Desde o seu retorno à Casa Branca, o mandatário pressiona para que seu nome figure em instituições como o Institute of Peace ou nas cédulas de dólar. Em julho, ele se tornou o primeiro presidente americano em exercício a dar seu nome a um aeroporto, o de Palm Beach, no sudeste da Flórida — o mesmo que ele usa quando vai para o resort de luxo Mar-a-Lago, a sete quilômetros dali, onde vive com a família quando não está na Casa Branca. Também no mês passado, no Tennessee, funcionários inauguraram a ponte “Donald J. Trump”.
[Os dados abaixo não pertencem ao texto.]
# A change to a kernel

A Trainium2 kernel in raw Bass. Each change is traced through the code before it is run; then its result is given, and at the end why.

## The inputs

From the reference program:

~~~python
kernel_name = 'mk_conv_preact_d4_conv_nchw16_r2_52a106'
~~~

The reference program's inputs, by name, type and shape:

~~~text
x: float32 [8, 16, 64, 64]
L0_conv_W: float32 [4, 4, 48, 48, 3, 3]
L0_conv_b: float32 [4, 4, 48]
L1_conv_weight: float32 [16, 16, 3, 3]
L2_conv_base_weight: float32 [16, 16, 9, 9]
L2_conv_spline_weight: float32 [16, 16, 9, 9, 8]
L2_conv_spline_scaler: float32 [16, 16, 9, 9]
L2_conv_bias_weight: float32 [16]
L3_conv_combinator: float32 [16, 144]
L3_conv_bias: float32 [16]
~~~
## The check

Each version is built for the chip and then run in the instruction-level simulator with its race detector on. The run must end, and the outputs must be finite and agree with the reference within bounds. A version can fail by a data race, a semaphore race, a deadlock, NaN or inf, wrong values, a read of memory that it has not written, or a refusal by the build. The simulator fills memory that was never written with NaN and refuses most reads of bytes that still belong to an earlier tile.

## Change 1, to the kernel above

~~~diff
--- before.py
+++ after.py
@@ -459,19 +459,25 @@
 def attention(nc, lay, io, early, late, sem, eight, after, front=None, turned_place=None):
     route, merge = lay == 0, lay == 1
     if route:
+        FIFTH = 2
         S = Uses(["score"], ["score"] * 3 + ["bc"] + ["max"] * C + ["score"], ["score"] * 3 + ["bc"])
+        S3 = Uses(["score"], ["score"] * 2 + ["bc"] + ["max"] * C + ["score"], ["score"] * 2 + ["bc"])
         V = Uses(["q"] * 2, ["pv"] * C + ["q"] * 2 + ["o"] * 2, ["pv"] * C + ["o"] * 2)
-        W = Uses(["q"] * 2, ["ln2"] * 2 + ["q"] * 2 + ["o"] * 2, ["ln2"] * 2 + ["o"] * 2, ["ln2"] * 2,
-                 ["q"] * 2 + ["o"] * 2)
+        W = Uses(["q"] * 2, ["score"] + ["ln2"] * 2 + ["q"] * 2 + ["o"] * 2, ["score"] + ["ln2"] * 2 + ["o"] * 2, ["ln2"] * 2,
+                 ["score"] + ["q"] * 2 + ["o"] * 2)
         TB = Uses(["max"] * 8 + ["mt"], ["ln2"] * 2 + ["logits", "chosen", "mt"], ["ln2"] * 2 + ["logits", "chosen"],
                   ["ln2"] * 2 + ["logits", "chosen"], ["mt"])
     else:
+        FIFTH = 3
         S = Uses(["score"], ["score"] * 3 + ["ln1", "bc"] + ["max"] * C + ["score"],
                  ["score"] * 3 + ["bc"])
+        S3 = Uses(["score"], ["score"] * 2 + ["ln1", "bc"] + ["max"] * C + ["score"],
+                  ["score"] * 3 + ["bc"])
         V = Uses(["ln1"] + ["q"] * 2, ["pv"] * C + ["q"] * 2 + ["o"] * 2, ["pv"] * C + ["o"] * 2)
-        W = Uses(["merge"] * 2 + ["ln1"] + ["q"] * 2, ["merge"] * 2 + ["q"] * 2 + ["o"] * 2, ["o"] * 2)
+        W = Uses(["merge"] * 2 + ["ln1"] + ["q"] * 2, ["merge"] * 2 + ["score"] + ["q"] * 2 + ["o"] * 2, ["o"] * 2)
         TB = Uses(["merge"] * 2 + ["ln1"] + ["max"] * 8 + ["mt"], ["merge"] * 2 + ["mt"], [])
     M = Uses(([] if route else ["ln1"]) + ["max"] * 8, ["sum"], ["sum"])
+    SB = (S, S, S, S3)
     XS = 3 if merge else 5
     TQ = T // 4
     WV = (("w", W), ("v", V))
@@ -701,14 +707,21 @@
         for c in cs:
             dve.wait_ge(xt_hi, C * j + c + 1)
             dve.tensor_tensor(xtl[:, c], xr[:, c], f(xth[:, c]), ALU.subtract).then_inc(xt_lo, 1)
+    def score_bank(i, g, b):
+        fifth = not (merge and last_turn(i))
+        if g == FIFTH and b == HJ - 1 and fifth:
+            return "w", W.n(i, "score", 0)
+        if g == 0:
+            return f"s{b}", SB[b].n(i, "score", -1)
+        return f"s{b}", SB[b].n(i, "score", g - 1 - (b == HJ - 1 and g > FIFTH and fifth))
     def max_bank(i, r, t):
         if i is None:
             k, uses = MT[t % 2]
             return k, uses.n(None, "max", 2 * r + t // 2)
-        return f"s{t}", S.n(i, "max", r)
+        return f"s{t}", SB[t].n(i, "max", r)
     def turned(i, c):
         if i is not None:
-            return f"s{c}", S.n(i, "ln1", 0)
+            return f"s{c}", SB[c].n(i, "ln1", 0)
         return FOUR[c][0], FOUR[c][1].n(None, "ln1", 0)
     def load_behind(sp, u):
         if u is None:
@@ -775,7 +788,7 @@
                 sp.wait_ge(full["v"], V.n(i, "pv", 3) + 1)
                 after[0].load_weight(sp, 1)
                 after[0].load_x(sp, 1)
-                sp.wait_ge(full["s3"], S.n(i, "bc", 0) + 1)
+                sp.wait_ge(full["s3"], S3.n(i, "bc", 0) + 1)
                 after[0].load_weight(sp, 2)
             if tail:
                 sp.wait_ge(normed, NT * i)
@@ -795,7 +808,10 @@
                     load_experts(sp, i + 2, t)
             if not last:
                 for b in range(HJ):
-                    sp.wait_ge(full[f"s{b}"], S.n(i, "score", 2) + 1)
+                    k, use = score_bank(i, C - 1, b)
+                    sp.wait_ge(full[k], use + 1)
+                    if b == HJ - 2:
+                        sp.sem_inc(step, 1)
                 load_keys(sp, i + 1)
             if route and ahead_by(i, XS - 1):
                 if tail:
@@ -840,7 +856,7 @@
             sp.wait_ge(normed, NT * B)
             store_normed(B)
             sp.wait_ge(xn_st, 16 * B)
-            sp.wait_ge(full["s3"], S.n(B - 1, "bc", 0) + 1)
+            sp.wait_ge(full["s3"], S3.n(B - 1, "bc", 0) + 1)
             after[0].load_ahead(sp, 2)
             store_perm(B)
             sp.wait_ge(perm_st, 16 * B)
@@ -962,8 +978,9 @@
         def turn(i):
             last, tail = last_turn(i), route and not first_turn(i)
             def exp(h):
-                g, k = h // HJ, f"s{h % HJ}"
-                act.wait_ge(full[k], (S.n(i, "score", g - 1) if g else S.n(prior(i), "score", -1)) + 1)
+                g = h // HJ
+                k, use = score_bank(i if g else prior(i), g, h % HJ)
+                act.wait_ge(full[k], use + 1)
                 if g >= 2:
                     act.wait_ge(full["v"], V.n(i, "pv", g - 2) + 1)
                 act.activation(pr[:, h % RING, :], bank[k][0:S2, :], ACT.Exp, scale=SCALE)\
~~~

No mês passado, o Kennedy Center, em Washington, que também havia sido rebatizado em homenagem a Trump, recuperou sua denominação original depois que um juiz determinou que apenas o Congresso podia autorizar a mudança.

“Segurança nacional”

No caso do salão de baile, o advogado do Departamento de Justiça, Yaakov Roth, afirmou durante audiências judiciais anteriores que tribunais não têm jurisdição para avaliar a legitimidade do projeto financiado por recursos privados. O jurista argumentou que a “preferência arquitetônica” do Fundo Nacional para a Preservação Histórica não deveria prevalecer sobre preocupações da ordem da “segurança nacional”, citando evidências de que a antiga Ala Leste deixava o presidente e outras pessoas na Casa Branca vulneráveis ​​a ataques.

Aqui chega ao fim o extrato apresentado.